## WORK TO BE COMPLETED
Please report how many lines of the listing hold the word "activation". Add nothing to the number.

## SUPPLIED DATA
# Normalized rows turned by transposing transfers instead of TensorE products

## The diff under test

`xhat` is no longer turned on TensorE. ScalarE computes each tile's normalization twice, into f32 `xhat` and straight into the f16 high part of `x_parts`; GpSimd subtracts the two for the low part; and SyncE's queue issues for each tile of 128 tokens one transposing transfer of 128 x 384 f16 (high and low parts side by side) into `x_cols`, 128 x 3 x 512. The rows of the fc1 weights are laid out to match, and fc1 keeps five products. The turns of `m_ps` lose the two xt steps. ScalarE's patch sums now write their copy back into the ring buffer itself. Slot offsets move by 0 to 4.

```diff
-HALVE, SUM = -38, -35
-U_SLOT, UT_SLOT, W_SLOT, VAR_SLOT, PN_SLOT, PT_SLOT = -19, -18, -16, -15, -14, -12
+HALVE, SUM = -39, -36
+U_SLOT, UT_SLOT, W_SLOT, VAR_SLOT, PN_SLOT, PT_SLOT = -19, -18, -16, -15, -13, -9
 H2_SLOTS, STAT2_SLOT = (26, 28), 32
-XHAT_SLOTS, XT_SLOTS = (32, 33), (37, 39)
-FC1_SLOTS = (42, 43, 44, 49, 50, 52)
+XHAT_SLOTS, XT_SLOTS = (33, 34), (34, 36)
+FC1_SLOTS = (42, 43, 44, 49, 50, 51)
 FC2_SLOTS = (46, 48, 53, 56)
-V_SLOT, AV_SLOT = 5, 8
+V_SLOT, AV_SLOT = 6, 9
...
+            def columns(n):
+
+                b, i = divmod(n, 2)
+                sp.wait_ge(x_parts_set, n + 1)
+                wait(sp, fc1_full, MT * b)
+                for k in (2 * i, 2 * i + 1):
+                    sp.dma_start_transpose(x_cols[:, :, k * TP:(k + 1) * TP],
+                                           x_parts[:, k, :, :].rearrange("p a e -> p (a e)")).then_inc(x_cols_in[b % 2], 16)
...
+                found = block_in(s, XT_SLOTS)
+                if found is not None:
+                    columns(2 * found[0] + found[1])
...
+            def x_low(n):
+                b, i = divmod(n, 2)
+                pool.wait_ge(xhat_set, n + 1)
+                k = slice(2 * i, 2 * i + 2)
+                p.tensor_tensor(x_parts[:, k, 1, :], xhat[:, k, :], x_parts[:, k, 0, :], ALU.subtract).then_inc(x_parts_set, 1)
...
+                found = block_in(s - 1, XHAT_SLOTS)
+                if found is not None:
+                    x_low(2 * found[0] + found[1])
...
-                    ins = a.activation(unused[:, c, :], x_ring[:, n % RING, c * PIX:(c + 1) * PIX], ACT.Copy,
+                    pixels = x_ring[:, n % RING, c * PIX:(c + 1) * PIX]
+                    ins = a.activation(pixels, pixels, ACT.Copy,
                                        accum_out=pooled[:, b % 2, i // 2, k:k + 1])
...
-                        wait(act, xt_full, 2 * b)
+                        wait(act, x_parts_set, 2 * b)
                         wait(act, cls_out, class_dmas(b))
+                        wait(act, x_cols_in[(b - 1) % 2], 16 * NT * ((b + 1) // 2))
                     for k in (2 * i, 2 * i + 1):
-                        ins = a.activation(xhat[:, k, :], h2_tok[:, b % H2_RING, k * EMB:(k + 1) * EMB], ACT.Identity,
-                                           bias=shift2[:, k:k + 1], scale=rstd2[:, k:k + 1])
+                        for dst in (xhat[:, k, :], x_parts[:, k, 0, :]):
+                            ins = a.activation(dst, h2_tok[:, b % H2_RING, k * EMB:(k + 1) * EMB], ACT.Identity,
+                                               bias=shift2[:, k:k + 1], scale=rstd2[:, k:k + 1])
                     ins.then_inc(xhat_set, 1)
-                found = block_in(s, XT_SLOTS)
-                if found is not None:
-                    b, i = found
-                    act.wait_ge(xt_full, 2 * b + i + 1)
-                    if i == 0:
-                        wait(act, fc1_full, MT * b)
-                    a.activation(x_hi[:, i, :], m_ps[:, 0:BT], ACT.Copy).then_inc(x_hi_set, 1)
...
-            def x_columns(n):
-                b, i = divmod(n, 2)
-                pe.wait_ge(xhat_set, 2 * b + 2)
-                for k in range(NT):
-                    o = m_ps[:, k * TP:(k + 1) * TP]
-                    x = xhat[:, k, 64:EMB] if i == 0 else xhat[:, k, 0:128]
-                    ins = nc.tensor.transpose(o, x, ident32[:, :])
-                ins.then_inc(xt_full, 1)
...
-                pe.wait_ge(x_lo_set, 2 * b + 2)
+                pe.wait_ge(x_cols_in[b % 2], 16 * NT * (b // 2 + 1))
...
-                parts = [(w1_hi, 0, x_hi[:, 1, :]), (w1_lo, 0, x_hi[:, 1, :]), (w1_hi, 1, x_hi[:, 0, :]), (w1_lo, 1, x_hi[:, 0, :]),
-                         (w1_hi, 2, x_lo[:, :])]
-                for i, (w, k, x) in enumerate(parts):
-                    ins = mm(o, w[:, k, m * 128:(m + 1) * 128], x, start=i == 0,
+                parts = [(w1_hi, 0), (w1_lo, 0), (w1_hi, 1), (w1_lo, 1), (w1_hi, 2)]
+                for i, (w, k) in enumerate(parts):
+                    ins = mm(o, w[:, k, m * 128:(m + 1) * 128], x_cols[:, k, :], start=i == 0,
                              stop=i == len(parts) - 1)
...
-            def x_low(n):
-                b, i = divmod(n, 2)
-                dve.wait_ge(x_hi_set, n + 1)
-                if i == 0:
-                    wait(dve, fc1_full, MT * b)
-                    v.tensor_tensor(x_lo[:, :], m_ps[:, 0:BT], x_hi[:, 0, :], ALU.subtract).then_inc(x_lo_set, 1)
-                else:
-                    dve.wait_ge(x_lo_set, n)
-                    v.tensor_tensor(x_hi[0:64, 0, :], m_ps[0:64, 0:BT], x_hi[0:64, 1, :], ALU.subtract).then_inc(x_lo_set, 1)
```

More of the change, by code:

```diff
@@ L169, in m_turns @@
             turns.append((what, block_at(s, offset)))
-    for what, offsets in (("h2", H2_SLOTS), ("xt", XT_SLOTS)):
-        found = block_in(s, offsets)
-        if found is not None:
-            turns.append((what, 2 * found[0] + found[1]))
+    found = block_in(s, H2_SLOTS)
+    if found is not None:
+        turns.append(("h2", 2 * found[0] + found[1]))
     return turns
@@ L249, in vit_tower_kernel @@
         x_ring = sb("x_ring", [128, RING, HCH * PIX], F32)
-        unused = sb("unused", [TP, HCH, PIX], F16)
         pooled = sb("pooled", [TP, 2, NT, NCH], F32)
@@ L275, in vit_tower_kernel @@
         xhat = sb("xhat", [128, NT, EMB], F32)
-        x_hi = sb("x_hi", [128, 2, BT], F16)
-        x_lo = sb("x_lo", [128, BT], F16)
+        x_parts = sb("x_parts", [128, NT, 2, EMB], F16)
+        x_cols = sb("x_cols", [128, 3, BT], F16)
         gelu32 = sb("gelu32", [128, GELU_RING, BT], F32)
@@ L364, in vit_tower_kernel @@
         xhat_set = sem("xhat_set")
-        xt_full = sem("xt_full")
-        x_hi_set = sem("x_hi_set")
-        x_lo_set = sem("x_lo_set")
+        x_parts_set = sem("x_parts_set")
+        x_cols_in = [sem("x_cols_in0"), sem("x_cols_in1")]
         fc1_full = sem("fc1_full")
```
==
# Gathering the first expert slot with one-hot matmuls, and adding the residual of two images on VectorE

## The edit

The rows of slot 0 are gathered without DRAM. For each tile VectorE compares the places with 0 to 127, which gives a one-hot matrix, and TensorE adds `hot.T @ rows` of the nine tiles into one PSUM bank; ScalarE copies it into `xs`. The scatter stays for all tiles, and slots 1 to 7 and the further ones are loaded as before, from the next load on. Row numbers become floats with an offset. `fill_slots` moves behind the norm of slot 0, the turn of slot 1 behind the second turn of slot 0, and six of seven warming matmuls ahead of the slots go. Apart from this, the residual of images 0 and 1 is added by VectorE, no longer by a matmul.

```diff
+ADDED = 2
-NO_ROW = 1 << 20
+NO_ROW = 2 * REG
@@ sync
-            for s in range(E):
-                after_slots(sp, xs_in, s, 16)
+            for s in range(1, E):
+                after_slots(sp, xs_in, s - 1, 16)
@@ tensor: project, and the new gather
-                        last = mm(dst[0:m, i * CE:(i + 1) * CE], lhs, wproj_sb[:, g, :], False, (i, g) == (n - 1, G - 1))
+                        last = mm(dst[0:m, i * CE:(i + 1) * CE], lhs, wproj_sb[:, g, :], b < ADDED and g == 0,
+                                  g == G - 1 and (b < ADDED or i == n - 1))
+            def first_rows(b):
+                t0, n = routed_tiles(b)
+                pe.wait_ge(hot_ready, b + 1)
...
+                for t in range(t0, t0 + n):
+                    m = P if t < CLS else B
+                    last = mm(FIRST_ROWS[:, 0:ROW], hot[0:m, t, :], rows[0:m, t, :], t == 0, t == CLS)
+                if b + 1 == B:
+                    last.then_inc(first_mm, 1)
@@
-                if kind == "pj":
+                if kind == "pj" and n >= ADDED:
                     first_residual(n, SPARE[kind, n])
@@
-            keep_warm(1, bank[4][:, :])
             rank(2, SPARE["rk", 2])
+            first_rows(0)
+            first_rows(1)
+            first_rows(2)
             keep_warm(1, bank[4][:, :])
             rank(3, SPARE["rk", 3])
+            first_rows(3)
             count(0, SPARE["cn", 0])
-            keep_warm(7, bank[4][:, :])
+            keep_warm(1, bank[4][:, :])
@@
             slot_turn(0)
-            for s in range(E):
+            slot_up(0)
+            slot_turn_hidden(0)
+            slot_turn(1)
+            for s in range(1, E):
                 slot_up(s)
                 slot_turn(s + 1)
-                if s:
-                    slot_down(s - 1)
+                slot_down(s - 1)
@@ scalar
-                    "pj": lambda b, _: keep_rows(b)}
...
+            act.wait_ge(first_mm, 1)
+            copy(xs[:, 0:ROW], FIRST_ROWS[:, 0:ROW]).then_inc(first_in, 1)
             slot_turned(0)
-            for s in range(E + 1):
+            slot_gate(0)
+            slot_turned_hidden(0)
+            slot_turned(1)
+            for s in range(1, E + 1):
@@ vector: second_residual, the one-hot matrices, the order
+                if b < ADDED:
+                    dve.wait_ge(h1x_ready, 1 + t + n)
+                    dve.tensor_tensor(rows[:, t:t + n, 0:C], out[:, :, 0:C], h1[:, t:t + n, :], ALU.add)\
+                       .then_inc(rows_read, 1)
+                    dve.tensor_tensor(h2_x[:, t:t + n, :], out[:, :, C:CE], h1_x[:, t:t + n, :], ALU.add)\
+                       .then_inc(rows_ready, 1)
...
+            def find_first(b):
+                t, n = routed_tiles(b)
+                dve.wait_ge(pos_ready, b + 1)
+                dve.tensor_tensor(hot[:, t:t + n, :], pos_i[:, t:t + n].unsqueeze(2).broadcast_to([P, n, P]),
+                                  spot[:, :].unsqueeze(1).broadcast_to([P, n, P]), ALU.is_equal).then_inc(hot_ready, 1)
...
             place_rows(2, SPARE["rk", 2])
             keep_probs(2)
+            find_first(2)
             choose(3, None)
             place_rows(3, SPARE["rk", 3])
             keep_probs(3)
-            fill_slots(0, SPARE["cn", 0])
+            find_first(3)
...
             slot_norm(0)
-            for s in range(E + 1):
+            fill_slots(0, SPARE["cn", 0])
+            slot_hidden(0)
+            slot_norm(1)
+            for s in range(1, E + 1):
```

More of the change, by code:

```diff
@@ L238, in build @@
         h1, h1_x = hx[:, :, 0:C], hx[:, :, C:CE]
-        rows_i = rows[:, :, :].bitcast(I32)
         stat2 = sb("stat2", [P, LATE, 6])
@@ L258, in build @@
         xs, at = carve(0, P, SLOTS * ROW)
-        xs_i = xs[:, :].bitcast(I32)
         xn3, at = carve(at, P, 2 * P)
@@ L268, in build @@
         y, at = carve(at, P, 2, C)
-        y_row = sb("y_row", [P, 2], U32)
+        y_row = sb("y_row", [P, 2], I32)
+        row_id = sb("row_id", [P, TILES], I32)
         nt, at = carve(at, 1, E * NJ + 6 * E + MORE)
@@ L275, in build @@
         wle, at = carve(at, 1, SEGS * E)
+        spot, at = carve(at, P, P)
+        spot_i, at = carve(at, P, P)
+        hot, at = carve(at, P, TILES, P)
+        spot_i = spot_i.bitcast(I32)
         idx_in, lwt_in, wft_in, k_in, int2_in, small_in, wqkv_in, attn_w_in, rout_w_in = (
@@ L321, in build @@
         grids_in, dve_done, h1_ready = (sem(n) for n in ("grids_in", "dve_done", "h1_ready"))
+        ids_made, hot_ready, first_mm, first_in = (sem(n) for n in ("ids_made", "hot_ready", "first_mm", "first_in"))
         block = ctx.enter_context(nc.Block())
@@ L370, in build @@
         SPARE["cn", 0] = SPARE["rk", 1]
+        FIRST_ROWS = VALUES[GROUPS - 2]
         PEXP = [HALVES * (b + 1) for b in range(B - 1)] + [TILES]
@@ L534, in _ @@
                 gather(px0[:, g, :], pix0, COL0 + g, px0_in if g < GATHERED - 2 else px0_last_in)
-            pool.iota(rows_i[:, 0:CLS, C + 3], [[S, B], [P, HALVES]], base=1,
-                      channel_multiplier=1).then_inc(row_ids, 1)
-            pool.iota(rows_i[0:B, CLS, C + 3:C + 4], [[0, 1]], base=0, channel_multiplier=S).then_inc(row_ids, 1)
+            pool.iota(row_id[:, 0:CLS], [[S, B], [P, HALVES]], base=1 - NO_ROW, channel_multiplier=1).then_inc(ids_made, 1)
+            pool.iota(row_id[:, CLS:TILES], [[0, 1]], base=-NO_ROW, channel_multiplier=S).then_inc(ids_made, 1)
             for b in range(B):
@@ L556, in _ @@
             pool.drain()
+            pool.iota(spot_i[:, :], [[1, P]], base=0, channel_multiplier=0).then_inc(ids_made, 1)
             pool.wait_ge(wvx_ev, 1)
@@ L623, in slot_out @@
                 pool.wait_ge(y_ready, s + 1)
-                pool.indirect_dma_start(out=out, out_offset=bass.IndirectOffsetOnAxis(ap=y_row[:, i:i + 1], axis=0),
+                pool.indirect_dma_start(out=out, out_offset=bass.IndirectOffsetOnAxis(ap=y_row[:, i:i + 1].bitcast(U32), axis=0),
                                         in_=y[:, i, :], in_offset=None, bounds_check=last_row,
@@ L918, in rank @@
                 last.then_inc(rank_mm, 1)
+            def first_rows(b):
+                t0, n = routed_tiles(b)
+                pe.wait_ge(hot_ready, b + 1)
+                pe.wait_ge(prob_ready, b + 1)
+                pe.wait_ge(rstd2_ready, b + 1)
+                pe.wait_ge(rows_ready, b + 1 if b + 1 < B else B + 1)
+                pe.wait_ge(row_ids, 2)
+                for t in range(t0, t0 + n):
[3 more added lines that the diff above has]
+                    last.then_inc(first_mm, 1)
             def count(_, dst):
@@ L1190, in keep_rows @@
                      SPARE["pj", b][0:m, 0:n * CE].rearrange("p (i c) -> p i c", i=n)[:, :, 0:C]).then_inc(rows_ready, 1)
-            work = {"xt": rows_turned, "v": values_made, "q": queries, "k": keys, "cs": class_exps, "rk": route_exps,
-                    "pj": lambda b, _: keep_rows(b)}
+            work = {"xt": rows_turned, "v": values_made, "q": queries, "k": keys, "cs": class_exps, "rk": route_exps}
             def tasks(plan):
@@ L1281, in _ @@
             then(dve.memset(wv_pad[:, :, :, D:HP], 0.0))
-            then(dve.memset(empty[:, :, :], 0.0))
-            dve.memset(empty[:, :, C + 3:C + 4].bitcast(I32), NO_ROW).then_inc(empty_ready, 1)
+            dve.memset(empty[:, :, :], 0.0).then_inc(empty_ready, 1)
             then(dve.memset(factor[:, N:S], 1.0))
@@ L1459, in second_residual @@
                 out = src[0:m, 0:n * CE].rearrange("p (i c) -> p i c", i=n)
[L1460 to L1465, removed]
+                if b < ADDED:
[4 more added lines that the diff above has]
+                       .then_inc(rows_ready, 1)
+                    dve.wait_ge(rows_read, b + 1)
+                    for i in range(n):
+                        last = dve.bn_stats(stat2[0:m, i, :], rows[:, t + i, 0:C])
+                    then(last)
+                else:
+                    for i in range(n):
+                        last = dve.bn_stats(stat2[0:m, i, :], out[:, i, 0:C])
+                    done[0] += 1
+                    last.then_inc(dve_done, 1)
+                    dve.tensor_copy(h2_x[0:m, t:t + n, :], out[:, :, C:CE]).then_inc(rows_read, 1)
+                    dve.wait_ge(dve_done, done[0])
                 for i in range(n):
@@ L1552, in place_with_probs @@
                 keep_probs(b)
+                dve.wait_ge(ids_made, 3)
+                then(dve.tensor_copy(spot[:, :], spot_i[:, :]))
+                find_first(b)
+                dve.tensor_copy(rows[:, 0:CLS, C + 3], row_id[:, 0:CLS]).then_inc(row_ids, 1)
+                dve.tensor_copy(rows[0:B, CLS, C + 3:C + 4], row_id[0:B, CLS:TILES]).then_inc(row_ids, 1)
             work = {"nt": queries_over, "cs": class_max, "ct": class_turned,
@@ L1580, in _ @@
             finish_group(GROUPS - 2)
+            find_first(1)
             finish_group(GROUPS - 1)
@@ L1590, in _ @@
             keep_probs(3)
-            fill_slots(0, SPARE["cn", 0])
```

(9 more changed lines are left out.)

## ANSWER BOX
5